Assigned task. In the material below, the lines containing the word "heads" are required; copy each of them.

Provided records.
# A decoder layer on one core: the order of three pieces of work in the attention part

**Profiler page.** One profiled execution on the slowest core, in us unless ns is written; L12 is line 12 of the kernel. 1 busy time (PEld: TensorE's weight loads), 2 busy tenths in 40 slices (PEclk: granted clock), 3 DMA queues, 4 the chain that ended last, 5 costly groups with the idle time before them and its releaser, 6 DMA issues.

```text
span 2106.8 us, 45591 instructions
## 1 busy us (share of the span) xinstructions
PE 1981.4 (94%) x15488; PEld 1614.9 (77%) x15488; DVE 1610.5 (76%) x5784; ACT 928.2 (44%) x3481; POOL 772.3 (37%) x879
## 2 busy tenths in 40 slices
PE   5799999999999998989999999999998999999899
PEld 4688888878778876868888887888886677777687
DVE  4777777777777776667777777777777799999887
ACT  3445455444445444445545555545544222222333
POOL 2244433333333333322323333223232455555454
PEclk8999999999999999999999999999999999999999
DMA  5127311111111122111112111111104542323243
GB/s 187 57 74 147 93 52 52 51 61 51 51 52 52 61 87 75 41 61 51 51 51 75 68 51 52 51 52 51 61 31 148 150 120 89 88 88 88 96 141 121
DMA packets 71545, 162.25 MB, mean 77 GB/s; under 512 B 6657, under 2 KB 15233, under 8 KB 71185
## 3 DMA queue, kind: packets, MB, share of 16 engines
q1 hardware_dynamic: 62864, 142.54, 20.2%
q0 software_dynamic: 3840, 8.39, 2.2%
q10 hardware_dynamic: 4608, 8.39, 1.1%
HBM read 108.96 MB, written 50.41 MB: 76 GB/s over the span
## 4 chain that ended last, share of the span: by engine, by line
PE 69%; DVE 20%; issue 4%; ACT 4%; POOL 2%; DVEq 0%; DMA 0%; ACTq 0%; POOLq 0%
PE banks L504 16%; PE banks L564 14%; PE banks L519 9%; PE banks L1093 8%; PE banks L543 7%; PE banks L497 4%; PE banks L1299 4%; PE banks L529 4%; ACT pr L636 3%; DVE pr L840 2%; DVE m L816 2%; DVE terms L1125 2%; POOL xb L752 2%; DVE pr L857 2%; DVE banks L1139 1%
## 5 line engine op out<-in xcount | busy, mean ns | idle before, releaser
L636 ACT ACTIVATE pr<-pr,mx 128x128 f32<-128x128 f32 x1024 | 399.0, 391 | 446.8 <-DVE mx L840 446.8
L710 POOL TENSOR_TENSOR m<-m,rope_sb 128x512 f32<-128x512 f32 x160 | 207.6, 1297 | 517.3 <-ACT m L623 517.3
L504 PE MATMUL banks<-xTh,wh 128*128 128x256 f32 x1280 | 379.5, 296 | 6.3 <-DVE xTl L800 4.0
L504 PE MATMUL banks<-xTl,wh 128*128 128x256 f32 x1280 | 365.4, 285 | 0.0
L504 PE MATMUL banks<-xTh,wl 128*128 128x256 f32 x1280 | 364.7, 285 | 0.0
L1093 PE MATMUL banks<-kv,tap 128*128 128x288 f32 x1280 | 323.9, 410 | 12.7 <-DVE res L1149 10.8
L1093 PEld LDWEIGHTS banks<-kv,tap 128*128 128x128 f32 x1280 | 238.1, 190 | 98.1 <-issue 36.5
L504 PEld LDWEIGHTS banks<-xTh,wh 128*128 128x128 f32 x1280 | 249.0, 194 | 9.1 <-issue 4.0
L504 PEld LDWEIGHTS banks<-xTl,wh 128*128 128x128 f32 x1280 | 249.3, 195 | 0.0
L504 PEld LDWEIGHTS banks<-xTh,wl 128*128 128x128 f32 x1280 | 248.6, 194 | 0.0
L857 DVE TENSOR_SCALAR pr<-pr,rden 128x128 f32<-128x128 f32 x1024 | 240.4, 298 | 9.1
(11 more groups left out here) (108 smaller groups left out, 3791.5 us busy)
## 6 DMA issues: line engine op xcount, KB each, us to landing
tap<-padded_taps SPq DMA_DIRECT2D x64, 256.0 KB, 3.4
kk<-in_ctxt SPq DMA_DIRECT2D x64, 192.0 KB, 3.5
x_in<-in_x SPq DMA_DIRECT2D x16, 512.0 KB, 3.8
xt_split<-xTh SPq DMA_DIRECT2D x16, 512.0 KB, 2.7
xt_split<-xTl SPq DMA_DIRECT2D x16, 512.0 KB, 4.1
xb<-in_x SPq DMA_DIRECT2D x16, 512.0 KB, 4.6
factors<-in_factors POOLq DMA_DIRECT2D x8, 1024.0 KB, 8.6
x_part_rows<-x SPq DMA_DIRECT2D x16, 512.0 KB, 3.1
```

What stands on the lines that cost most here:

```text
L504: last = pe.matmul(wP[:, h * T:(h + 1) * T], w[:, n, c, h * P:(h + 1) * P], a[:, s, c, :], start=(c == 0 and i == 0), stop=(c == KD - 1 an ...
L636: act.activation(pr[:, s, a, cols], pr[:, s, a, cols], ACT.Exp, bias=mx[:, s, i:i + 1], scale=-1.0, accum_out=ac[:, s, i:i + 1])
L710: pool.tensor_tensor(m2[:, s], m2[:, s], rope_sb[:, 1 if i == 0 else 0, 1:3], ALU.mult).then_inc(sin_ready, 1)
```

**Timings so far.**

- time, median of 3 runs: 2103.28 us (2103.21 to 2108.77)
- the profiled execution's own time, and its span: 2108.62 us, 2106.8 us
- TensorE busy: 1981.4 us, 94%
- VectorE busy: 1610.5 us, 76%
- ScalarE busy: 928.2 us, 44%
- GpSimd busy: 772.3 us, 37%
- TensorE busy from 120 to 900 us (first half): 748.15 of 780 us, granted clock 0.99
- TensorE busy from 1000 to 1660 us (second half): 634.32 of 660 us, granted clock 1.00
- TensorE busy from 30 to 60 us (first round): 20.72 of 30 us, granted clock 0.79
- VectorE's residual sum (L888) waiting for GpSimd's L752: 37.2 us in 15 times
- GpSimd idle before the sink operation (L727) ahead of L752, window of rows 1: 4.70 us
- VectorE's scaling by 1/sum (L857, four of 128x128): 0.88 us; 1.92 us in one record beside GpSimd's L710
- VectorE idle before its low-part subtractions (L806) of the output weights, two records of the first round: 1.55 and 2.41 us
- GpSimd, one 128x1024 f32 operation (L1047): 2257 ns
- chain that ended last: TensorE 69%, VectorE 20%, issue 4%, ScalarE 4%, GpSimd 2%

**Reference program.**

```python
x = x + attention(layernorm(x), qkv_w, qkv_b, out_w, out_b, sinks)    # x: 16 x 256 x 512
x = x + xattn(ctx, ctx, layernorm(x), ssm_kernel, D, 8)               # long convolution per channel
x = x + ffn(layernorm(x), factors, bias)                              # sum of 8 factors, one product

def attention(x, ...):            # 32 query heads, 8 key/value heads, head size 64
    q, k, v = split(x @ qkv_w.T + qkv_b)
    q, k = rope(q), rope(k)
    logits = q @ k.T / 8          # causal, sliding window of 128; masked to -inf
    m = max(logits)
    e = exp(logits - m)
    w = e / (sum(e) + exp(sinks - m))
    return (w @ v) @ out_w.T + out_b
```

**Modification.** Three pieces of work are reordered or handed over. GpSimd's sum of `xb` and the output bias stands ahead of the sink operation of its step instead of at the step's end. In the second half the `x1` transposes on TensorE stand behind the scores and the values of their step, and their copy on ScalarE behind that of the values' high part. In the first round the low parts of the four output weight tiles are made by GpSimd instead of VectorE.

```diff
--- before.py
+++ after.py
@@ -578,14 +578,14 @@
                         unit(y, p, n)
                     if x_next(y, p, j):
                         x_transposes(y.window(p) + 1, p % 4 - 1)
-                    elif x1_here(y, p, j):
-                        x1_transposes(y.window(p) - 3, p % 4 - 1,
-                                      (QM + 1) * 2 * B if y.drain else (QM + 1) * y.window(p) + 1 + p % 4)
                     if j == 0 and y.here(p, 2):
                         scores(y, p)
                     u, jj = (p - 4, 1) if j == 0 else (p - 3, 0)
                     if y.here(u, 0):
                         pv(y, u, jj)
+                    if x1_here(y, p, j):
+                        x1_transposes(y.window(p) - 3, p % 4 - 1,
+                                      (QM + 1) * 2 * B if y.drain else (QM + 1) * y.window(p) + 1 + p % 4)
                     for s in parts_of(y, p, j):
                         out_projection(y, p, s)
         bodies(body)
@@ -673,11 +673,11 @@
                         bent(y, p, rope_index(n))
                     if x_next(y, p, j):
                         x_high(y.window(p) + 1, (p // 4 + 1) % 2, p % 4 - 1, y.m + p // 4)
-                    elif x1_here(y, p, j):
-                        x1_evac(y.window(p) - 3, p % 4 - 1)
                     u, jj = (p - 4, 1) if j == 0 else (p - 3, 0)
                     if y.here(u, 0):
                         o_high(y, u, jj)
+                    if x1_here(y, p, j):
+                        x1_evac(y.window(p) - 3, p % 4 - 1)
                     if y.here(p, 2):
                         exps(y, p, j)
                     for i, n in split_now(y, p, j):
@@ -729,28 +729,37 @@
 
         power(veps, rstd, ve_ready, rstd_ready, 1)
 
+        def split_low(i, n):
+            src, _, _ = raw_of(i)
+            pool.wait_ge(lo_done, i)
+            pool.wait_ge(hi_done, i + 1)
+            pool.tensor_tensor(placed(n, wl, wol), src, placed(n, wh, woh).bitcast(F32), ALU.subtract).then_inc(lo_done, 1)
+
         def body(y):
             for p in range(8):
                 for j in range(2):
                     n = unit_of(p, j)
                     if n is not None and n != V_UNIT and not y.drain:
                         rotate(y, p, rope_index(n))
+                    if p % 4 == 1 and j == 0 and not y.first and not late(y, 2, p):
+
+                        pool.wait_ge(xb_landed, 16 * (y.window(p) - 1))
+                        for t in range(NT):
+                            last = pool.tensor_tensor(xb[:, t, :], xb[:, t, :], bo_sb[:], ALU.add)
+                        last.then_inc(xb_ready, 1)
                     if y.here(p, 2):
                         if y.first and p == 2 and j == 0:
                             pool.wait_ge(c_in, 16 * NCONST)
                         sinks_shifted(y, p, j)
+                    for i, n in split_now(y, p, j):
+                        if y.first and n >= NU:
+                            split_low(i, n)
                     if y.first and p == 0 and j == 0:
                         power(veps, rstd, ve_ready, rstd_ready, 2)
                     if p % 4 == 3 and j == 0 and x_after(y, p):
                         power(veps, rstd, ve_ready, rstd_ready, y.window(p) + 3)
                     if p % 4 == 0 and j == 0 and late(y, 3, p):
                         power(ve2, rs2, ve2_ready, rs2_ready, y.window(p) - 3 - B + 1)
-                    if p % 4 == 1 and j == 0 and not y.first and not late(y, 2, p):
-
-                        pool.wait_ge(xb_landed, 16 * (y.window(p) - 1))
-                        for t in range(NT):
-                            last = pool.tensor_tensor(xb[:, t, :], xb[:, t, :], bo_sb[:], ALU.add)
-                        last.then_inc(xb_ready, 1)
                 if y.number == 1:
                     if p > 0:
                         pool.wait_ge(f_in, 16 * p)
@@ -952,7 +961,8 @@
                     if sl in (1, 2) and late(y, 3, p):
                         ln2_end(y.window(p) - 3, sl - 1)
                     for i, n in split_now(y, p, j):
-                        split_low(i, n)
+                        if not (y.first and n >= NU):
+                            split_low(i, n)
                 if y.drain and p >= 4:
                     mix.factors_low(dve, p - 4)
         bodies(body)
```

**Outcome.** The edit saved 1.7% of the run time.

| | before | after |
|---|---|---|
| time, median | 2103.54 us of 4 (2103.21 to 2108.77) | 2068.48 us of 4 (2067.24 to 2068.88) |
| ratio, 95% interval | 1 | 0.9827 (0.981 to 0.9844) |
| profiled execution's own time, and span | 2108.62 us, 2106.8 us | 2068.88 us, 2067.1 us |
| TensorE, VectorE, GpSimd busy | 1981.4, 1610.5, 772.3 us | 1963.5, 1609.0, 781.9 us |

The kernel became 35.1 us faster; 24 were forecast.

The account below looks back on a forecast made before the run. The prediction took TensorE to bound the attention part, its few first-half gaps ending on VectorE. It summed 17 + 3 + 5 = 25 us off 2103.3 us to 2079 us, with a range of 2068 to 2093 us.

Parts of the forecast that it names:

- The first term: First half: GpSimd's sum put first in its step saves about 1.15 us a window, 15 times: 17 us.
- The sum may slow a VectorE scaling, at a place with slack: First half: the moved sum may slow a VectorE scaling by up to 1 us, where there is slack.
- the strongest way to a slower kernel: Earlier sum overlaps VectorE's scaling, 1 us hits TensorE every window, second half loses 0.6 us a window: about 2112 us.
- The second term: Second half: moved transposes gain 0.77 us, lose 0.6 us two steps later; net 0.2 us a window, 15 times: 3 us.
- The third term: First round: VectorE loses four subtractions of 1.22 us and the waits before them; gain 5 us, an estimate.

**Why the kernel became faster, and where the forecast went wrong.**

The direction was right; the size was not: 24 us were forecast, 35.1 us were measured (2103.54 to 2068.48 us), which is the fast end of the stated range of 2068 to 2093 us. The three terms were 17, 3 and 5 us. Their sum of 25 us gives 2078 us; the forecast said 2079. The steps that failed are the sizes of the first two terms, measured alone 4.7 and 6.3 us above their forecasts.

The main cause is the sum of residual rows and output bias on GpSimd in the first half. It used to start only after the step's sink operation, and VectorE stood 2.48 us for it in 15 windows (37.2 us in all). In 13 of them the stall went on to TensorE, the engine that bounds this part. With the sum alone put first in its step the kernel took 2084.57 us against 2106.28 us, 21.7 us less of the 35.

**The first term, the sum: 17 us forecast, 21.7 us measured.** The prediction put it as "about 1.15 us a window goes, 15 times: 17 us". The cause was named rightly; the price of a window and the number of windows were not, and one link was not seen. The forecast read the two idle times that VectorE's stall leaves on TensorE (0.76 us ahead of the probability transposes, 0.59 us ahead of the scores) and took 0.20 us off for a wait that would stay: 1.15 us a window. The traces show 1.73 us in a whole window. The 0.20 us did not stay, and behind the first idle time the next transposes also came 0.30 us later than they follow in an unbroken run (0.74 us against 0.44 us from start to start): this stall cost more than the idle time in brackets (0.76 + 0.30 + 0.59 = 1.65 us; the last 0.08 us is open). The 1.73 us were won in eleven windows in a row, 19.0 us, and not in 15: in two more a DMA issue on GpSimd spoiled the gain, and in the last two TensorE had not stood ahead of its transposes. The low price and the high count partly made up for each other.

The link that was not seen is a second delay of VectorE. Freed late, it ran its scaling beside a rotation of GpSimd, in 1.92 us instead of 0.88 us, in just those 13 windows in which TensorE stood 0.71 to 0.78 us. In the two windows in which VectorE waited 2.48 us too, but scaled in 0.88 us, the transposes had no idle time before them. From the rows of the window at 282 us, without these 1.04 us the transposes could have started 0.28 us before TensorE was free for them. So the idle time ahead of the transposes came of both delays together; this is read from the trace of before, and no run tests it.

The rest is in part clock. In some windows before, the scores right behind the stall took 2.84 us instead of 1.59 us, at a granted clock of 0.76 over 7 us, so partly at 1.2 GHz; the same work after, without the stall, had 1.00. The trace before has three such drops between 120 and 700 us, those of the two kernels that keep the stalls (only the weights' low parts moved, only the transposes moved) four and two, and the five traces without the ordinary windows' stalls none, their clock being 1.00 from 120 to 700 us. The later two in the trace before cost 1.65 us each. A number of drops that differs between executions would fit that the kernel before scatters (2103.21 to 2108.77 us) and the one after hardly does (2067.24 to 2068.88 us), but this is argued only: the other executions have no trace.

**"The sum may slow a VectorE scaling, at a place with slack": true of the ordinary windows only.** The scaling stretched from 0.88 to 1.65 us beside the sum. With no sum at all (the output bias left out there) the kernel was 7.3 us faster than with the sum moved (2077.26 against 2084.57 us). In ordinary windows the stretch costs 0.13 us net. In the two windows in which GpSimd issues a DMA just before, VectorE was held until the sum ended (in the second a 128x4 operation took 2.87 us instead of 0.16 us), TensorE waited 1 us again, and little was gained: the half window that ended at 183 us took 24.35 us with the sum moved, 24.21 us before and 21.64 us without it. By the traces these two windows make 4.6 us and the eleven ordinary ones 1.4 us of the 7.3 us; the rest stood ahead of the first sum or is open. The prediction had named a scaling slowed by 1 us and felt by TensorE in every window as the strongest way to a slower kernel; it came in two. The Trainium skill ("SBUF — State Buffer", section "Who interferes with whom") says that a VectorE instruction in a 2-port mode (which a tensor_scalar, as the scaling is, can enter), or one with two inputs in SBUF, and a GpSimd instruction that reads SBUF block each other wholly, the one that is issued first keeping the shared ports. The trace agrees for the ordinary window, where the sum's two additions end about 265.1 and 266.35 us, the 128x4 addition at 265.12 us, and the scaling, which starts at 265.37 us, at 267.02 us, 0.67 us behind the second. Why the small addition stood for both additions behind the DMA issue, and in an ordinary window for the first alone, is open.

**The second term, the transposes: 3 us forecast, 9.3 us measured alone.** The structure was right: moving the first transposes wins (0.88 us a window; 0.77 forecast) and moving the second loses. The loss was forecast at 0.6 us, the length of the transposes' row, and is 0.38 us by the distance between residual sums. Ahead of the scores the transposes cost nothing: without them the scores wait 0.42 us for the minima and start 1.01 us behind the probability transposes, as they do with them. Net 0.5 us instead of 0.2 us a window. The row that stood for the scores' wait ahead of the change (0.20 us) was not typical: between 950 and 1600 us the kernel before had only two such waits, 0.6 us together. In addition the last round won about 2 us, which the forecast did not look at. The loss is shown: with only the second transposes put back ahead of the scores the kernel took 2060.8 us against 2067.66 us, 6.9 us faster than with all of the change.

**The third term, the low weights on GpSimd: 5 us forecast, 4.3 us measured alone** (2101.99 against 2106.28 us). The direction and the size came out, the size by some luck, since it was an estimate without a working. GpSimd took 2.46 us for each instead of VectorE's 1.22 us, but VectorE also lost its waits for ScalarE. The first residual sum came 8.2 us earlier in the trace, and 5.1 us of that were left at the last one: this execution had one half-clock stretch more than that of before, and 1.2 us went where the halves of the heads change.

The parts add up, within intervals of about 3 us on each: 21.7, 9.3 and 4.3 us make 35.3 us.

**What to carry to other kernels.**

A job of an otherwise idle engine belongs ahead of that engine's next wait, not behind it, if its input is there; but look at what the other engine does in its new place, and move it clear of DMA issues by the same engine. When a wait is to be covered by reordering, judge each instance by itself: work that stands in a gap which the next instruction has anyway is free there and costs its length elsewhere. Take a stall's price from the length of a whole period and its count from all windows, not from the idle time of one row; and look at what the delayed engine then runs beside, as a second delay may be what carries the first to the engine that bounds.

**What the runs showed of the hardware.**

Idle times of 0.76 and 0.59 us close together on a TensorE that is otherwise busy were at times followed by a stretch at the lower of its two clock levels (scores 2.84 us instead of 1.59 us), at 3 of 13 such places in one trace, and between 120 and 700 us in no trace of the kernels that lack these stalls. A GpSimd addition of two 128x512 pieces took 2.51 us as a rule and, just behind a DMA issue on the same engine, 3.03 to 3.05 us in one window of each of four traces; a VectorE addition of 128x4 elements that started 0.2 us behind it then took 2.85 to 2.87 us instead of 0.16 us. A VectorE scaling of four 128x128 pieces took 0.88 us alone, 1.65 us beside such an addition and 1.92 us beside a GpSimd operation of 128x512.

Your solution.
def attention(x, ...):            # 32 query heads, 8 key/value heads, head size 64
**The third term, the low weights on GpSimd: 5 us forecast, 4.3 us measured alone** (2101.99 against 2106.28 us). The direction and the size came out, the size by some luck, since it was an estimate without a working. GpSimd took 2.46 us for each instead of VectorE's 1.22 us, but VectorE also lost its waits for ScalarE. The first residual sum came 8.2 us earlier in the trace, and 5.1 us of that were left at the last one: this execution had one half-clock stretch more than that of before, and 1.2 us went where the halves of the heads change.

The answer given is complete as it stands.